How to circumvent or alter screen timeout group policy when not on the domain?
Solution 1
I've been able to demonstrate to myself that the presentationsettings tool that I originally suggested does "respect" the Group Policy settings that prevent a user from changing their screen saver. I wasn't aware of this behavior but it certainly makes sense, given that users would just use this tool to exempt themselves from screen savers when nothing presentation-related was happening.
As @HopelessN00b mentions you may want to change the Group Policy, as it applies to the "remote" laptop computers. You'll need to invoke Loopback Policy Processing because screensaver settings are per-user, not per-computer. Loopback Policy Processing allows you to apply user settings to a computer irrespective of the user who as logged-on.
The feature is, unfortunately, confusing to a lot of people. It has a couple of different "modes" (Merge versus Replace) that make it even more confusing. For your application, you could create an link a GPO to a hyopthetical "Remote Laptop Comptuers" OU that enables Loopback Policy Processing in "Merge" mode in its "Computer Configuration" section and, in its "User Configuration" section, sets the screensaver properties to whatever you'd like. When next those machines are rebooted (because the switch from non-Loopback to Loopback requires a reboot-- background policy refresh won't enable it) you'll see the machines begin to pick up the screensaver settings from this new GPO.

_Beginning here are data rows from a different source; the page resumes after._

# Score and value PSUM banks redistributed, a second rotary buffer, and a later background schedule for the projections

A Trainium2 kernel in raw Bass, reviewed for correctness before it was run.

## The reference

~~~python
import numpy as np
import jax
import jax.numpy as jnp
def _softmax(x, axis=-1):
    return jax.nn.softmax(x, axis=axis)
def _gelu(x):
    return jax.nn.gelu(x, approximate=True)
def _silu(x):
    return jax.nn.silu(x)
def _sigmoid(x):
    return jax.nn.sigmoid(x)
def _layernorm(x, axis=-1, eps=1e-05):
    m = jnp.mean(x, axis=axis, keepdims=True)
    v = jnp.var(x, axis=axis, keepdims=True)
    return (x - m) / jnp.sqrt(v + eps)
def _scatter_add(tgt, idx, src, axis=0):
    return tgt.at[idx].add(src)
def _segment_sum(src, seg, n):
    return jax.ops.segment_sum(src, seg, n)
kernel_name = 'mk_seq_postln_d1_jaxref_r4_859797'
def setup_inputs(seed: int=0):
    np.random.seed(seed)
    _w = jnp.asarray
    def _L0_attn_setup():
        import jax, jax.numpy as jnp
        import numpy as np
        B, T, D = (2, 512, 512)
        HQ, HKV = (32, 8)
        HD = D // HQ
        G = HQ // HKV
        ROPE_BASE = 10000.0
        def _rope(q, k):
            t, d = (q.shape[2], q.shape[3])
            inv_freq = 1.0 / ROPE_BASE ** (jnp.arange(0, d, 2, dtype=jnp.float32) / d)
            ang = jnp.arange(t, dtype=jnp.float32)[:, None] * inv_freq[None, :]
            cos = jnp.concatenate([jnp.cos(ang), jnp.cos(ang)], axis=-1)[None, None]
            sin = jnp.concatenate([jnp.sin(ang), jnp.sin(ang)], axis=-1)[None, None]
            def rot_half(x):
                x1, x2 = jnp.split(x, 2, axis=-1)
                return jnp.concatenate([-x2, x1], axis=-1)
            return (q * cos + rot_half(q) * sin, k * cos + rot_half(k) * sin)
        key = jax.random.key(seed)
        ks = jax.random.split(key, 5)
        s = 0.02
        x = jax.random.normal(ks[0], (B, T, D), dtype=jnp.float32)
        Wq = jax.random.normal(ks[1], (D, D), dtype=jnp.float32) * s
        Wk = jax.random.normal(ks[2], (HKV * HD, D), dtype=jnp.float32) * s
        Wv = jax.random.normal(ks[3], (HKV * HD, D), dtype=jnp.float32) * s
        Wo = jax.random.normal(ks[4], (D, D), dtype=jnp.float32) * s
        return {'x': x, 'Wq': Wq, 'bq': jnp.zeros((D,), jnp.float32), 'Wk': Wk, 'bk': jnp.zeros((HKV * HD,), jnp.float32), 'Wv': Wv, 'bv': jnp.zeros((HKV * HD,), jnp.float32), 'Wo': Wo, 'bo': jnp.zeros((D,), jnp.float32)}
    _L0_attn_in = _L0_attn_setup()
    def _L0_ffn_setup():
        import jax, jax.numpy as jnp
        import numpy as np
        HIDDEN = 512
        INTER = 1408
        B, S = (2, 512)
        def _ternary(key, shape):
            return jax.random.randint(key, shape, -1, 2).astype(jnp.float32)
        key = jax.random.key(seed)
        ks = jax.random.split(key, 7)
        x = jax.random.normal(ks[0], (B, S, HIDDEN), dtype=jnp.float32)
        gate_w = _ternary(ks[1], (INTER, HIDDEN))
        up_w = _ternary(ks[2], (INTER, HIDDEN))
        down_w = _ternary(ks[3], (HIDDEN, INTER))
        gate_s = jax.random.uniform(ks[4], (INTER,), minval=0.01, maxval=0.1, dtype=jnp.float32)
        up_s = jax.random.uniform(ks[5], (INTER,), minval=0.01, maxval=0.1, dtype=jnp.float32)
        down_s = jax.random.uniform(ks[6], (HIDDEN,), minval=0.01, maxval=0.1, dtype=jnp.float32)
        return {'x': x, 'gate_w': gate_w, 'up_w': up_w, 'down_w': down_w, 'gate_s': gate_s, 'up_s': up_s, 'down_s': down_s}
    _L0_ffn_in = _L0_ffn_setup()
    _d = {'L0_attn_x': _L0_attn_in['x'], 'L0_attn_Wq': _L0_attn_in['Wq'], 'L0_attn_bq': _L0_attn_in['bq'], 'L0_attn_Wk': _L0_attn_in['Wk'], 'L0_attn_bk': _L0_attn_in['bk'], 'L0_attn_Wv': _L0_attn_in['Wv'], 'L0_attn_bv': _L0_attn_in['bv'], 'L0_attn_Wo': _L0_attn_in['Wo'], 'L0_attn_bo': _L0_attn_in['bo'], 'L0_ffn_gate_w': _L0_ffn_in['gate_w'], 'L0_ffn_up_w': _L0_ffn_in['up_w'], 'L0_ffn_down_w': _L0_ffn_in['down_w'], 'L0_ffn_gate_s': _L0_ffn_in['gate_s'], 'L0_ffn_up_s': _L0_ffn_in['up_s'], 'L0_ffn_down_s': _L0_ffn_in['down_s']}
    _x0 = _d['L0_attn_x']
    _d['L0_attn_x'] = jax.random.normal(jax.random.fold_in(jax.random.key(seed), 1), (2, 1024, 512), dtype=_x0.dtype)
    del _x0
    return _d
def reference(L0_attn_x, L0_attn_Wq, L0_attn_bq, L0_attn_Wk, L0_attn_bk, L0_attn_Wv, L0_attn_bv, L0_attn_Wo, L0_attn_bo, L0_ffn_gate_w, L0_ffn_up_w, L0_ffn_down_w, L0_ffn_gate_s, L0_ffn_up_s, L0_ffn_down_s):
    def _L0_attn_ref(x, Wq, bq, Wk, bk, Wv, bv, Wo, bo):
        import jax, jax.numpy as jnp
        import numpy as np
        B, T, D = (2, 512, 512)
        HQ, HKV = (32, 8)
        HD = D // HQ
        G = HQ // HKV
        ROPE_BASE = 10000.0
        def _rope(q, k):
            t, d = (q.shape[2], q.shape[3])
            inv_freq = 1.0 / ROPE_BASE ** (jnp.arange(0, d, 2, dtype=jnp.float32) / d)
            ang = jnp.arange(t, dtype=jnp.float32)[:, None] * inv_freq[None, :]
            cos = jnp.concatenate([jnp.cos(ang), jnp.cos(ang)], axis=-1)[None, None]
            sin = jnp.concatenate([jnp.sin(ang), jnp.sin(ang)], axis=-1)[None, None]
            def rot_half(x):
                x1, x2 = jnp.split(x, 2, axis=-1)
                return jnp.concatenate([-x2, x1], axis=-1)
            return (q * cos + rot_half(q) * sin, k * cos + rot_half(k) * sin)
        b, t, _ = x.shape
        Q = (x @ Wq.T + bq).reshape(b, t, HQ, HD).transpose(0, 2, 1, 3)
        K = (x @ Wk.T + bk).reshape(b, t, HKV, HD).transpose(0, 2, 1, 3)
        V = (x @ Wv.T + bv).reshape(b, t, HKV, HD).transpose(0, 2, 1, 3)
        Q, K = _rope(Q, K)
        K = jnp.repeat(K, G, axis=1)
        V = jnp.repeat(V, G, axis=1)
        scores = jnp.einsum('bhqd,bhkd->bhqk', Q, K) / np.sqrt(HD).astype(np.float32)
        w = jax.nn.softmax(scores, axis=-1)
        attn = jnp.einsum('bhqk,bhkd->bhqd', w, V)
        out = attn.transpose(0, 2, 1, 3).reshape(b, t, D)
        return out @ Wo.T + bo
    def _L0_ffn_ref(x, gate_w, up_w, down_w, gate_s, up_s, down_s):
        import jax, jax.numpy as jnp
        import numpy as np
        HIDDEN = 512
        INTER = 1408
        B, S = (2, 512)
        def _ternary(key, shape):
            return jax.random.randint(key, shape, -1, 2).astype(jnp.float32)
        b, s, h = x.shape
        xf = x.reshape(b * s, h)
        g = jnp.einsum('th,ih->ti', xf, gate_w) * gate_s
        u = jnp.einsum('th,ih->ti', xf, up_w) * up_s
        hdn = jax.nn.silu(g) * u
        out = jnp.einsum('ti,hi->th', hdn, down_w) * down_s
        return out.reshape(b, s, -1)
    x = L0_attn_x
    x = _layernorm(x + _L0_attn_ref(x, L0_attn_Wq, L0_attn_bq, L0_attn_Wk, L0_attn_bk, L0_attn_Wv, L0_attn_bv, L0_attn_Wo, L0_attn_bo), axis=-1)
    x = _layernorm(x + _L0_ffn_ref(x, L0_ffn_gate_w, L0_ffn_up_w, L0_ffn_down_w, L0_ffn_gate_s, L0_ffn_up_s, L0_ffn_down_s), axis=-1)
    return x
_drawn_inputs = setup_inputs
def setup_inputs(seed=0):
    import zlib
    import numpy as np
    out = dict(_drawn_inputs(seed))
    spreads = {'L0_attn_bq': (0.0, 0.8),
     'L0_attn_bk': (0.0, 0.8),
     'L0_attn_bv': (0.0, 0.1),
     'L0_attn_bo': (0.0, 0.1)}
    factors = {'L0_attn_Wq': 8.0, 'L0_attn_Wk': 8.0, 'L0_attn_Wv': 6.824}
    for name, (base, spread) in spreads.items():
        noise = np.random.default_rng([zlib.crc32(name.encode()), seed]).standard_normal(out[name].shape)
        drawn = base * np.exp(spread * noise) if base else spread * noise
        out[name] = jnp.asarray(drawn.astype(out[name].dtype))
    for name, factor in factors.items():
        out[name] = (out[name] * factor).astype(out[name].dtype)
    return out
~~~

Short of writing some kind of hackish client-side service program to reach into the user's registry and toggle the Group Policy screen saver restriction value (since the user can't do it themselves because of registry permissions) I think you're stuck in a situation where you're going to have to choose the lesser of the evils and either disable screen saver restrictions for users on the laptop computers, use some third-party "mouse jiggler" or keyboard simulation software, or just tell the users to live with it.
Edit:
There any number of third-party programs that can do what you're looking for, but there's a certain "elegance" to doing things with only built-in OS components.
Here's a little VBScript program, suitable for execution by wscript.exe (meaning that you could deploy this w/ Group Policy Preferences directly into the computer's "Startup" folder) that should do what you're looking for, assuming that your domain's DNS name isn't able to be resolved externally to your network. (If it is able to be resolved externally then, frankly, you get what you deserve.)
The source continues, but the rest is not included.